The Dollar Index or DXY, a measure of the Dollar’s strength against a basket of 6 currencies dropped 0.46 percent during the week ended October 20. The DXY which had closed the week ended October 13 at 106.65, declined to 106.16 by October 20. The index touched its weekly high of 106.67 as well as its weekly low of 105.97 on Thursday.

Fed Chair Jerome Powell had on Thursday lamented the inflation that was too high and warned that bringing it down to the Fed’s target level would likely require a slower-growing economy and job market. Yet he stopped short of suggesting a rate hike in the ensuing review, causing the Dollar to retreat, dragging down the Dollar Index from the level recorded at the previous week’s closing.

U.S. ten-year bond yields increased to 4.914 percent, from 4.616 percent a week earlier after touching a high of 4.996 percent on Thursday. The spike in bond yields came amidst growing fears that a resilient economy would require the Fed to keep interest rates restrictive for longer than feared. The hardening in bond yields however obviated the need for further tightening by the Fed, weakening the Dollar.

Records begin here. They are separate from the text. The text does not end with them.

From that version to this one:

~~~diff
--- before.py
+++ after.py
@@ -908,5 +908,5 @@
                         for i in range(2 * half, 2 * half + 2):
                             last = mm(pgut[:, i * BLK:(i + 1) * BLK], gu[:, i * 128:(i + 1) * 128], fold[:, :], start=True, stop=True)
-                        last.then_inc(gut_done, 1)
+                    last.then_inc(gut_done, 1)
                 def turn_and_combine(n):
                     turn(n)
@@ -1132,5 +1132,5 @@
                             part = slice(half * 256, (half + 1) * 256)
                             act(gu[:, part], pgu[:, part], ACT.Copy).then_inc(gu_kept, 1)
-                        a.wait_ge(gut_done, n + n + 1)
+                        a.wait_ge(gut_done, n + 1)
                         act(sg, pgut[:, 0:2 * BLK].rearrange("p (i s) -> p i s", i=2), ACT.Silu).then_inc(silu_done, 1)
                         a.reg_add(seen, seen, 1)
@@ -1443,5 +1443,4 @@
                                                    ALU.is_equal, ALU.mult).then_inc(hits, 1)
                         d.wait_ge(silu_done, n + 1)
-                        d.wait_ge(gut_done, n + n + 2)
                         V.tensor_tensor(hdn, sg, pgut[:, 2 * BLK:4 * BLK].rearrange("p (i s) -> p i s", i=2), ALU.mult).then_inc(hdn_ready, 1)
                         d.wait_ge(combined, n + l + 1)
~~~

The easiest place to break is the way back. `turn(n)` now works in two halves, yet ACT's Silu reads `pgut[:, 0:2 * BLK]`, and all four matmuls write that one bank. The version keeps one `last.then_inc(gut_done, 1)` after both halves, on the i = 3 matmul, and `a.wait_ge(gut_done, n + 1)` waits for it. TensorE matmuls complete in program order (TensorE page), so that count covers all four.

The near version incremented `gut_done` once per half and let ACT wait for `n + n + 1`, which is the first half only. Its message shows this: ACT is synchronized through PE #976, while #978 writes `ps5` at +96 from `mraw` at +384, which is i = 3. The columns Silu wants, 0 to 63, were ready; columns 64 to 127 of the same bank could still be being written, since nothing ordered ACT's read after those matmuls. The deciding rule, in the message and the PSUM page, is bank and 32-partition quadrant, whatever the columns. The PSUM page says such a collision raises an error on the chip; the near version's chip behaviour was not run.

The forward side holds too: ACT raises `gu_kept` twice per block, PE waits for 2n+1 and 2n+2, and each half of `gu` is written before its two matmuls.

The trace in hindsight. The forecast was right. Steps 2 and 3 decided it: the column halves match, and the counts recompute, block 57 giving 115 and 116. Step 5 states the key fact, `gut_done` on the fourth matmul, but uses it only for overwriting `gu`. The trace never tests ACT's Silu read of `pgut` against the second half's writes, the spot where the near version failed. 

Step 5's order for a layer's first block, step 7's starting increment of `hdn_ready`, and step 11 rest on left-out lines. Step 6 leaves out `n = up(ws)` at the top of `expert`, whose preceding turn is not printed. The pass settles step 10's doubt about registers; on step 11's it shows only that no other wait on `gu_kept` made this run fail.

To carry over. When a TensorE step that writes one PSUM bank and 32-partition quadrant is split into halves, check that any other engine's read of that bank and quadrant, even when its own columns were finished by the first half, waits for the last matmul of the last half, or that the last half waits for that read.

Gold prices typically move inversely to the Dollar and the Dollar’s weakness coincided with a surge in the prices of the yellow metal, which moved from $1,941.50 on October 13 to $1,994.40 on October 20. During the past week, the euro rallied 0.80 percent against the U.S. Dollar amidst the Fed Chair’s comments that have been largely interpreted as dovish. The EUR/USD pair which had close on October 13 at 1.0509, opened on Monday at 1.0507, its weekly low and increased steadily to touch a high of 1.0618 by Thursday. It weakened and closed a tad lower at 1.0593 by the close of the week ended October 20.

The GBP/USD pair too edged up during the week ended October 13. From the level of 1.2141 on October 13, the pair increased to the high of 1.2220 on Monday, before weakening to 1.209 on Thursday. The pound recovered and closed the week ended October 20 at $1.216, edging up 0.16 percent on a weekly basis. Data released on Wednesday had shown inflation in the U.K. remaining steady at 6.7 percent in September, whereas markets had expected it to fall to 6.6 percent. However, uncertainty regarding the Bank of England’s monetary policy trajectory lingers amid retail sales in the U.K. declining 0.9 percent month-over-month in September, reversing from a 0.4 percent increase in August and market forecasts of a 0.2 percent fall.

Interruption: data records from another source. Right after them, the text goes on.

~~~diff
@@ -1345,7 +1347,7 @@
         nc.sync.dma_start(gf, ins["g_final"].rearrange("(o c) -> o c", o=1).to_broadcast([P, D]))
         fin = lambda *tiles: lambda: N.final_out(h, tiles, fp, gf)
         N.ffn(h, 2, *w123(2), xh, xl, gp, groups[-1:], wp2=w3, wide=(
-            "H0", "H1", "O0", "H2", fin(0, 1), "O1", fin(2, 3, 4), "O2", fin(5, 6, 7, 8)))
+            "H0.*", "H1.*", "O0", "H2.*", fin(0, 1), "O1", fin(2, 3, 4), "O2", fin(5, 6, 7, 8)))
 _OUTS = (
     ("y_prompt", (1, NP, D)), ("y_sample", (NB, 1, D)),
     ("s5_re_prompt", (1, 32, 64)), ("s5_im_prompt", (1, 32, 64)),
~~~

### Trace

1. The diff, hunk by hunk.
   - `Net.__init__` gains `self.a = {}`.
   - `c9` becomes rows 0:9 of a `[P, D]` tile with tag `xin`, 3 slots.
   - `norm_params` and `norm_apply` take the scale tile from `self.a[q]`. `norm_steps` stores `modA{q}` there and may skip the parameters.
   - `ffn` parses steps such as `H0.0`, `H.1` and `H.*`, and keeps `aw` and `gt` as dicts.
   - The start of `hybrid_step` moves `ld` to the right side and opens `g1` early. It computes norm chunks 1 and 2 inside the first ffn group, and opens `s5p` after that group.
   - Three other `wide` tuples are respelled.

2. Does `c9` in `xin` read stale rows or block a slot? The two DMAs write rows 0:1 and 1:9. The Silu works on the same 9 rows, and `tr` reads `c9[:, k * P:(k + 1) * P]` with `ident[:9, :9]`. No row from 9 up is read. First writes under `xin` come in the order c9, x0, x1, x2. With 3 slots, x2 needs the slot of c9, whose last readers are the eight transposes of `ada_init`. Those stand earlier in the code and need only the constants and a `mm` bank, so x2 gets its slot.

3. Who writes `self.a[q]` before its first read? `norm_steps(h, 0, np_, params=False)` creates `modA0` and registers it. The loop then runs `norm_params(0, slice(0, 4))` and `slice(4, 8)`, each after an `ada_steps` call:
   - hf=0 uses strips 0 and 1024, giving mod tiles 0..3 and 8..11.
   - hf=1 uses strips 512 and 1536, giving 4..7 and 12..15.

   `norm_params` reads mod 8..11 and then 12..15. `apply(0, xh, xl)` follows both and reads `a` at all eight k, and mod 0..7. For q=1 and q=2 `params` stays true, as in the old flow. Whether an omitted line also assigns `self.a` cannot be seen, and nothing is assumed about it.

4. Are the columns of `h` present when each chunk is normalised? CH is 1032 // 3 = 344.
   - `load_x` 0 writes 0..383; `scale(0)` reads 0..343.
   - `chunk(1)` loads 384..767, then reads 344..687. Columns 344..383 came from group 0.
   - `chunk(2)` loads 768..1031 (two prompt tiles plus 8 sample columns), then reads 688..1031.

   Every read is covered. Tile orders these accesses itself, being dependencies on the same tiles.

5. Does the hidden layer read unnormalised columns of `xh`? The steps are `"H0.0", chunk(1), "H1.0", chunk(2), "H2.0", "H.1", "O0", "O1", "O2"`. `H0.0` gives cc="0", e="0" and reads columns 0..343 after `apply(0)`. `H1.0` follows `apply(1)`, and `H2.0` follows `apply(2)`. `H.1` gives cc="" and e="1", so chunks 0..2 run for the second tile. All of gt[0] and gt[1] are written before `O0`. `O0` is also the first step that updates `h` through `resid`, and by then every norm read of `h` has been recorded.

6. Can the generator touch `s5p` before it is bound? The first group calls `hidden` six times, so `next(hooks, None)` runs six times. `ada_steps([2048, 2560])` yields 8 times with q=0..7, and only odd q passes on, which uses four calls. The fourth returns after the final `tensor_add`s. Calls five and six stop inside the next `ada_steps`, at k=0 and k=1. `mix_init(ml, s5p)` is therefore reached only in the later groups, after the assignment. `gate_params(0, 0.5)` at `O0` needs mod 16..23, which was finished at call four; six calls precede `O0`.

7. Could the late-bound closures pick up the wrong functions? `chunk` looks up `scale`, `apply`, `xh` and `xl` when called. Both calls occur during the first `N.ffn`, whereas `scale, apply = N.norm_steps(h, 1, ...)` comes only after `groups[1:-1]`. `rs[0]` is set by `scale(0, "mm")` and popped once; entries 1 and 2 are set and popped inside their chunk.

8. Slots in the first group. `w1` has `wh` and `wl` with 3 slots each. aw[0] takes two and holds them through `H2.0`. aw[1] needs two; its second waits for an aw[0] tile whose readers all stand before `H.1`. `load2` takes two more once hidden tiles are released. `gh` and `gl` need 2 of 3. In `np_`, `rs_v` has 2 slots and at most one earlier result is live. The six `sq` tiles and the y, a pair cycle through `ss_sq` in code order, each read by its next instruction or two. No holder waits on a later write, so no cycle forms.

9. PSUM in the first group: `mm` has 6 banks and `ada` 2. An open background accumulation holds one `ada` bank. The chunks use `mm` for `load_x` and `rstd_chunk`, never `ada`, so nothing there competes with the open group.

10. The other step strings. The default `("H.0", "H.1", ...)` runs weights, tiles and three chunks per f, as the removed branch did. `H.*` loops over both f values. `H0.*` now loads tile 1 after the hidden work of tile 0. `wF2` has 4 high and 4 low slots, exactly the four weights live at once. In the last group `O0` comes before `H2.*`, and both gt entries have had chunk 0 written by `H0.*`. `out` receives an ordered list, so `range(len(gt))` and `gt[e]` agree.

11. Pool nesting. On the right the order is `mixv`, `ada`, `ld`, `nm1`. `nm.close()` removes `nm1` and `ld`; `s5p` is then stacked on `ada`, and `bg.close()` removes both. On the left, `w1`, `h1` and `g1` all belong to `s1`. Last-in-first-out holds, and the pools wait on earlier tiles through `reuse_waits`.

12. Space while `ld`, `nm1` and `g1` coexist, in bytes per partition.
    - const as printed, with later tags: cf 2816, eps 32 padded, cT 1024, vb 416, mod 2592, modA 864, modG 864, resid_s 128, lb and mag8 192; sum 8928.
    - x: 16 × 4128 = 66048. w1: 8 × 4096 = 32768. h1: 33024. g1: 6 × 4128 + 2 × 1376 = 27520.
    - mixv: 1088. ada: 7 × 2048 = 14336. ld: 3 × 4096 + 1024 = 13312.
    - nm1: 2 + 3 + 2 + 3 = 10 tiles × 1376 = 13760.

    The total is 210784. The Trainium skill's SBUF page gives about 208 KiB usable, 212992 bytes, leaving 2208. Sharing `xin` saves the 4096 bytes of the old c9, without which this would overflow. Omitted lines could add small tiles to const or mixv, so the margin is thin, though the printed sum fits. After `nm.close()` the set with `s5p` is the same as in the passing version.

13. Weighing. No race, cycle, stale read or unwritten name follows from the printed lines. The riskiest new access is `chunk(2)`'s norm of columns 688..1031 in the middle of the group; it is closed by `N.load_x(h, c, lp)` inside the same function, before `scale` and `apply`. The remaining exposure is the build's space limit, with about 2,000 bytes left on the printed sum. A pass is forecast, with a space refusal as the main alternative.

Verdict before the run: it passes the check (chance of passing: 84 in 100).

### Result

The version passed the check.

Minutes of the meeting of Reserve Bank of Australia that showed low tolerance for high inflation as well as strong data from China that showed higher-than-expected readings in GDP growth, Industrial Production and Retail Sales helped the Australian Dollar make strong gains against the U.S. Dollar during the week ended October 20. The AUD/USD pair increased 0.33 percent during the week, rising from 0.6291 on October 13 to 0.6312 on October 20. The pair touched the weekly low of 0.6294 on Monday before the hawkish tone in the RBA minutes and the strong Chinese data released on Tuesday helped the Aussie to rise to the week’s high of 0.6395 against the U.S. Dollar on Wednesday.

The week ended October 20 witnessed the USD/JPY pair breach the psychological level of 150. The Dollar rallied 0.19 percent against the yen, causing the USD/JPY pair to rise to 149.84, from 149.55 a week earlier. The week’s high of 150.05 was touched on Friday whereas the week’s low of 149.23 was recorded on Tuesday. Data released during the week had shown the annual inflation rate in Japan falling to 3.0 percent in September, from 3.2 percent in the prior month which turned out to be the lowest reading since September 2022.

Third quarter inflation readings from Australia are expected later in the day. Fed Chair Jerome Powell’s comments on Wednesday would also be keenly anticipated ahead of the review on November 1. The European Central Bank’s next interest rate decision is due on Thursday. Advance estimates of Third quarter GDP and PCE-based inflation readings from the U.S. are due towards the end of the week. The Bank of Japan’s next interest rate decision would be pronounced on Monday. Amidst the major events lined up, the Dollar Index has edged down to 106.06. The EUR/USD pair rallied to 1.0609 whereas the GBP/USD pair has moved up to 1.2187. The AUD/USD pair is hovering close to the 0.636 level. The USD/JPY pair is steady near the 149.8 level.